● **Task to carry out**:
Given the records below, would you repeat exactly the lines that begin at the one containing "split_high(u)" and end at the one containing "pe.matmul(ps[0:P, 5, NT:2", inclusive?

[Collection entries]

--------------------

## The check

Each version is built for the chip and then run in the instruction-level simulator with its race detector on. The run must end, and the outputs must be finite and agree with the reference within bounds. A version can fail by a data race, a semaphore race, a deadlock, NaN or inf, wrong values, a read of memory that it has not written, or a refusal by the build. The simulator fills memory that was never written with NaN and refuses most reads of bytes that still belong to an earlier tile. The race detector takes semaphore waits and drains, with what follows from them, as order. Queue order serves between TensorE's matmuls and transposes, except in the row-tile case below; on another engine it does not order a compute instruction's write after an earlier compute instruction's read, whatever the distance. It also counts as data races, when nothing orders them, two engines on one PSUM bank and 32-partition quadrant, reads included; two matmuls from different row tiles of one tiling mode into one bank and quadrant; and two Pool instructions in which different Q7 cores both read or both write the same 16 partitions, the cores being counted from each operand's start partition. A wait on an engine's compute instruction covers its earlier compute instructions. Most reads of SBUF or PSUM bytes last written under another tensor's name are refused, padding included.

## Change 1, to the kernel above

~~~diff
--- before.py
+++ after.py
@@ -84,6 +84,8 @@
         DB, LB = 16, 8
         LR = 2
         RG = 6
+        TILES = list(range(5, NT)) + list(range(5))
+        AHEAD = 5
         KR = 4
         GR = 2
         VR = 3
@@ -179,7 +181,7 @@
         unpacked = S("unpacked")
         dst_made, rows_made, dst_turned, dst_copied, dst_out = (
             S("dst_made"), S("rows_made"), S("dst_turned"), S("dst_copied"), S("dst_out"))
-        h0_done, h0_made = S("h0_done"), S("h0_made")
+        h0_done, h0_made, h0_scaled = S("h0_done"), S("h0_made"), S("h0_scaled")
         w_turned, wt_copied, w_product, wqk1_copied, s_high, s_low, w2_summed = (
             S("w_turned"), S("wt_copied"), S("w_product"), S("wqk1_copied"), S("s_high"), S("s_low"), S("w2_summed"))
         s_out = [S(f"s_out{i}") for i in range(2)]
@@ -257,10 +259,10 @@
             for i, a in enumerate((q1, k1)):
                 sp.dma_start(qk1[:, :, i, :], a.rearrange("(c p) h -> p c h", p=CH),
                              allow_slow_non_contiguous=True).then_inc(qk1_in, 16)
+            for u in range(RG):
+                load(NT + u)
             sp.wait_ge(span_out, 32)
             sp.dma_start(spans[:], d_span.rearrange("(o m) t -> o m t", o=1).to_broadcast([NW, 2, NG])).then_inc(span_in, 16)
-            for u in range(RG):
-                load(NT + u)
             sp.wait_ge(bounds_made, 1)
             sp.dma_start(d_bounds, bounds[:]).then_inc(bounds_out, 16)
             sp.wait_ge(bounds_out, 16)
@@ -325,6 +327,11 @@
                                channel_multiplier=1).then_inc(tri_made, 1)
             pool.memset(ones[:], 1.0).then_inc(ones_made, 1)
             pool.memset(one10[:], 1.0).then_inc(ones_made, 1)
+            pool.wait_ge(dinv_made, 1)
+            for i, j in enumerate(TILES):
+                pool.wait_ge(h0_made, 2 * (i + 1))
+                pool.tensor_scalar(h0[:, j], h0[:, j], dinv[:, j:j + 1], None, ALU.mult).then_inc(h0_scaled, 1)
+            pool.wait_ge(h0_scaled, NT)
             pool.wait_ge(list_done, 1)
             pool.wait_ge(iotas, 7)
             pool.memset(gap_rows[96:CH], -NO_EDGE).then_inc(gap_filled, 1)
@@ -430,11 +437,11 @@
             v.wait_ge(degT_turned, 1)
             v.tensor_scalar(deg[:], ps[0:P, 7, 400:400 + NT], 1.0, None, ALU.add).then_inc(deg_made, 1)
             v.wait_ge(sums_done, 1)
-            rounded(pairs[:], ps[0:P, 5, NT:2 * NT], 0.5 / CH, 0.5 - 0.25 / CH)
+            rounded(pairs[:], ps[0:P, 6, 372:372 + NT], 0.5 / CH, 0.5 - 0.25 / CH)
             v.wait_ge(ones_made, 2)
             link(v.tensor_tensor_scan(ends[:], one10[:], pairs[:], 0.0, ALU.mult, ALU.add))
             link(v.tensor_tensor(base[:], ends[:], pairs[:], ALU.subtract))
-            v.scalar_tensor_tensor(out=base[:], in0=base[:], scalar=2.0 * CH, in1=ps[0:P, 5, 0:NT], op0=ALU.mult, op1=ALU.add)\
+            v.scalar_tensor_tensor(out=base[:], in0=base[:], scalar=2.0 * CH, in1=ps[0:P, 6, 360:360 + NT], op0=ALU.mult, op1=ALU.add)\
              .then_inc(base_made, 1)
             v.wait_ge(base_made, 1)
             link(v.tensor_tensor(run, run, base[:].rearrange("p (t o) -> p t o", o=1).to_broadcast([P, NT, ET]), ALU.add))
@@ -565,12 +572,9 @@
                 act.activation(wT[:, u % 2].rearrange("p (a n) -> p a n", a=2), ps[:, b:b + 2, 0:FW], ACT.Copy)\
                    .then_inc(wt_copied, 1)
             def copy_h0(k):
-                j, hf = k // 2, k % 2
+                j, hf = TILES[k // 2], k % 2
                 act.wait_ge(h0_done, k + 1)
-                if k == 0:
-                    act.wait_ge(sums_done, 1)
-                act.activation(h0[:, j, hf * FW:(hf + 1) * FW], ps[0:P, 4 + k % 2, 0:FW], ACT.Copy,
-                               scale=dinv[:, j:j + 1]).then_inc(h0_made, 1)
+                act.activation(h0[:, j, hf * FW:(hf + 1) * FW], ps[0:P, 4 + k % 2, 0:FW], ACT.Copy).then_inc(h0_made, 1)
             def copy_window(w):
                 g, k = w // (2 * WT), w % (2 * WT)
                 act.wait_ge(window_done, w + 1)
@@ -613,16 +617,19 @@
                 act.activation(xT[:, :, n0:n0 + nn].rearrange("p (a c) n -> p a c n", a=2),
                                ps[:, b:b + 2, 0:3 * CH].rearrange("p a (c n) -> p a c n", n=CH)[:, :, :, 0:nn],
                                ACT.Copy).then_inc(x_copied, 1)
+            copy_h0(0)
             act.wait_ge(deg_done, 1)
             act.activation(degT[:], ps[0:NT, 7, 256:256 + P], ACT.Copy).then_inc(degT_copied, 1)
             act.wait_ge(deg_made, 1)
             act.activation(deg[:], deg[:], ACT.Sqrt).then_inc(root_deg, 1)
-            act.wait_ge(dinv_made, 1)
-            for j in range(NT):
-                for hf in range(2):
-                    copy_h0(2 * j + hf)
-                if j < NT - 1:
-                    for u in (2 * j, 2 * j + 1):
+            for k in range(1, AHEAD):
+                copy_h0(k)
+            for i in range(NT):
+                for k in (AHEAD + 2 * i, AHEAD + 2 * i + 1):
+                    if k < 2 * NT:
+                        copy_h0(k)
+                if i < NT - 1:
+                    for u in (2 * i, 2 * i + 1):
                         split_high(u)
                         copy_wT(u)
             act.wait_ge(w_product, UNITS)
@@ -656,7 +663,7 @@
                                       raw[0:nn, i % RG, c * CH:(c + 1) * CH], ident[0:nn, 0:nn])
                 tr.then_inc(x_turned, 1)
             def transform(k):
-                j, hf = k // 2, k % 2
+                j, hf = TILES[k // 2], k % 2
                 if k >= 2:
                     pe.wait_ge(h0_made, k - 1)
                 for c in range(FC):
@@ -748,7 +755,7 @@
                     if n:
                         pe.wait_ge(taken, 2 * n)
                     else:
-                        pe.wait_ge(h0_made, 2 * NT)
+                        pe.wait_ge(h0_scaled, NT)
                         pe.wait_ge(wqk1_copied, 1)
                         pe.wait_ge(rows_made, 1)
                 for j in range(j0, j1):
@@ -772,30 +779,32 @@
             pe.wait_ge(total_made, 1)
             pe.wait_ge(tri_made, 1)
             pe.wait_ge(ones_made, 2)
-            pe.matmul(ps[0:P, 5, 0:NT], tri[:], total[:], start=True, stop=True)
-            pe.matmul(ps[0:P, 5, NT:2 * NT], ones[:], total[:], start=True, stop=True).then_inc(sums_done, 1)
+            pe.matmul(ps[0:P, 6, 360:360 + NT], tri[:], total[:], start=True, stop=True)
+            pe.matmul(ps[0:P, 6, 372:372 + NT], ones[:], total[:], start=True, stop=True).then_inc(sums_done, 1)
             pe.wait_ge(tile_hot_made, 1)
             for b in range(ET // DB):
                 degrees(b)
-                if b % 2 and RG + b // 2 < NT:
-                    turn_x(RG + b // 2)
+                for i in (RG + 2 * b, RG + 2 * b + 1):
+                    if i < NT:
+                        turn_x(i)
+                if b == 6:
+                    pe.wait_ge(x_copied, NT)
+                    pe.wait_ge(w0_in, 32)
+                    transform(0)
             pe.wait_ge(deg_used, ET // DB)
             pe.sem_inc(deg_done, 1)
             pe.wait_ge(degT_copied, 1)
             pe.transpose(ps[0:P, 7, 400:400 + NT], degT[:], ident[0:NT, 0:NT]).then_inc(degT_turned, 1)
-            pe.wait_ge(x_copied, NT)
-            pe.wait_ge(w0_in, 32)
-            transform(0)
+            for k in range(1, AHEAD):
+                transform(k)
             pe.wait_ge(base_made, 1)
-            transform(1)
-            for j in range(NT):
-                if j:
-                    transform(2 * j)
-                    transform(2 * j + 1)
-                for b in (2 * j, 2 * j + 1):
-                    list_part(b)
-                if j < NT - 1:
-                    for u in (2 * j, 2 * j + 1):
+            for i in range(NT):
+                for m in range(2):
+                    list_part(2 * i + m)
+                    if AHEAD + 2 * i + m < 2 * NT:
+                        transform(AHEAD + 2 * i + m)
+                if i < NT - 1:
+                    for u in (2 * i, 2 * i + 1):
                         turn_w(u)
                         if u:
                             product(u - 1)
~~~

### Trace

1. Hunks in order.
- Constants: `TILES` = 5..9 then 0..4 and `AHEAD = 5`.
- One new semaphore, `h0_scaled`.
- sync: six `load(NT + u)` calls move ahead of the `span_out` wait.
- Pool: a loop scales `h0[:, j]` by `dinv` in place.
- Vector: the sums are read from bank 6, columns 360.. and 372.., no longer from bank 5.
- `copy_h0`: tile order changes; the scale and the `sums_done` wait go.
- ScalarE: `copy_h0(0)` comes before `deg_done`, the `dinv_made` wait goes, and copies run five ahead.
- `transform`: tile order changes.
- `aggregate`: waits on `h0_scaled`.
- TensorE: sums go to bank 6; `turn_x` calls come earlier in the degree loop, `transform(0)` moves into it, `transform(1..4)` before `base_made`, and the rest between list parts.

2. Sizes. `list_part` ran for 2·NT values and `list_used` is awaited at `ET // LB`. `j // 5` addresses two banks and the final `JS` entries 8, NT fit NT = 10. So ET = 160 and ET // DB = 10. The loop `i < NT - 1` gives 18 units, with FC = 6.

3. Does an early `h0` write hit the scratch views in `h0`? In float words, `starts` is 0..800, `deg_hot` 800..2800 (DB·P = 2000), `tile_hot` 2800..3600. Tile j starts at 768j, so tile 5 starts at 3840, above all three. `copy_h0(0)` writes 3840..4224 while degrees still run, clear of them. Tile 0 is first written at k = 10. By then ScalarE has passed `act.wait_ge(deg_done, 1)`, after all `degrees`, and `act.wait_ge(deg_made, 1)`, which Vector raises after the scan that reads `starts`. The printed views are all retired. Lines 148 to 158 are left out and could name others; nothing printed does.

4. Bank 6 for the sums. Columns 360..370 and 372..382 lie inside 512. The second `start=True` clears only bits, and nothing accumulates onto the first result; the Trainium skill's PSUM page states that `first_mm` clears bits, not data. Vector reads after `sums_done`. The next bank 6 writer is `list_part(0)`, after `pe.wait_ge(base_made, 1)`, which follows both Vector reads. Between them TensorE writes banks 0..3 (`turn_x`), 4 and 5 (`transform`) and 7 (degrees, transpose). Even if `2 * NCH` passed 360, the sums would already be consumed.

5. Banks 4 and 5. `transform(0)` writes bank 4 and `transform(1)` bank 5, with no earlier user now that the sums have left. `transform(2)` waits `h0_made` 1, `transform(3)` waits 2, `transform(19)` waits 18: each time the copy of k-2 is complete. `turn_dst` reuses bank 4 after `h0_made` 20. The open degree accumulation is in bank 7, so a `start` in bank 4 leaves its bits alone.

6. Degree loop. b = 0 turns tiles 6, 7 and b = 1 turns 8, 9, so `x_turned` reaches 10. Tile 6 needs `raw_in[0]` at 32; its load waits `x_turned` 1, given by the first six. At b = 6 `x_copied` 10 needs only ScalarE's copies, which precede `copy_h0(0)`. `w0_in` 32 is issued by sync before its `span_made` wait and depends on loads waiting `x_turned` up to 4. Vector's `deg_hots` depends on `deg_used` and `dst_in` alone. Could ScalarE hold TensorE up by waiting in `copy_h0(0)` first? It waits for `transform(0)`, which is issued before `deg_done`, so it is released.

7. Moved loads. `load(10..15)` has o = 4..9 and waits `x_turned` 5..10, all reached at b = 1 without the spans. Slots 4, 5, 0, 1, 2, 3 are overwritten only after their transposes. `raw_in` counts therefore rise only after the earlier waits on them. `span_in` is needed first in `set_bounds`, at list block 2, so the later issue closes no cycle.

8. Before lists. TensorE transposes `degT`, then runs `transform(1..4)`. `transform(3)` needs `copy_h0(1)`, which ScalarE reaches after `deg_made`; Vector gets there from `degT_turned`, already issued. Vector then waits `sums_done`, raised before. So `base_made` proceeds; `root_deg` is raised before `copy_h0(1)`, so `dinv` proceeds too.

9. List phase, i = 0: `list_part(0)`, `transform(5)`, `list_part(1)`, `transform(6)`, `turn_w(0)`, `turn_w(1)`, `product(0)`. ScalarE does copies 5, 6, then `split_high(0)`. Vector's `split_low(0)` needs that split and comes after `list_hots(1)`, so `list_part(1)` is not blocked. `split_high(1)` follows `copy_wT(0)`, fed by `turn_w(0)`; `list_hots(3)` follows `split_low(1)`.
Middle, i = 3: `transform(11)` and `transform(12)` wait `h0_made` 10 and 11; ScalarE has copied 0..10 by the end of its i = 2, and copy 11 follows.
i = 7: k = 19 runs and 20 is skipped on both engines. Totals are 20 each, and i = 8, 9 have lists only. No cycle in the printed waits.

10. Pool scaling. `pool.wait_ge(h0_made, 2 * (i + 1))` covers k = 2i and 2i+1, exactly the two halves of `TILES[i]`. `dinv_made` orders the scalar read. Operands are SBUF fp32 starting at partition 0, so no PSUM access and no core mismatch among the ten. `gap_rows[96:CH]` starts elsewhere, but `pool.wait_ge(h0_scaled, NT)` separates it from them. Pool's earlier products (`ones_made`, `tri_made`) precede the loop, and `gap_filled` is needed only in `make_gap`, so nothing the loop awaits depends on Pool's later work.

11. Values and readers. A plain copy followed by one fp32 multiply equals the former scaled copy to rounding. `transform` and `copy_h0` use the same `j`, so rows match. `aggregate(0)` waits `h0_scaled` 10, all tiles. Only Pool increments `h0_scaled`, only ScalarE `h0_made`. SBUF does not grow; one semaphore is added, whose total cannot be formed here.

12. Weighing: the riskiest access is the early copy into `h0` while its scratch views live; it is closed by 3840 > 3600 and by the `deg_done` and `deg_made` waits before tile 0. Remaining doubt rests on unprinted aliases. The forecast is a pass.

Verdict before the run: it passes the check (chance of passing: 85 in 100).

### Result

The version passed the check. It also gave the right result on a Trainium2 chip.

--------------------

● **Problem solution**:
                         split_high(u)
                         copy_wT(u)
             act.wait_ge(w_product, UNITS)
@@ -656,7 +663,7 @@
                                       raw[0:nn, i % RG, c * CH:(c + 1) * CH], ident[0:nn, 0:nn])
                 tr.then_inc(x_turned, 1)
             def transform(k):
-                j, hf = k // 2, k % 2
+                j, hf = TILES[k // 2], k % 2
                 if k >= 2:
                     pe.wait_ge(h0_made, k - 1)
                 for c in range(FC):
@@ -748,7 +755,7 @@
                     if n:
                         pe.wait_ge(taken, 2 * n)
                     else:
-                        pe.wait_ge(h0_made, 2 * NT)
+                        pe.wait_ge(h0_scaled, NT)
                         pe.wait_ge(wqk1_copied, 1)
                         pe.wait_ge(rows_made, 1)
                 for j in range(j0, j1):
@@ -772,30 +779,32 @@
             pe.wait_ge(total_made, 1)
             pe.wait_ge(tri_made, 1)
             pe.wait_ge(ones_made, 2)
-            pe.matmul(ps[0:P, 5, 0:NT], tri[:], total[:], start=True, stop=True)
-            pe.matmul(ps[0:P, 5, NT:2 * NT], ones[:], total[:], start=True, stop=True).then_inc(sums_done, 1)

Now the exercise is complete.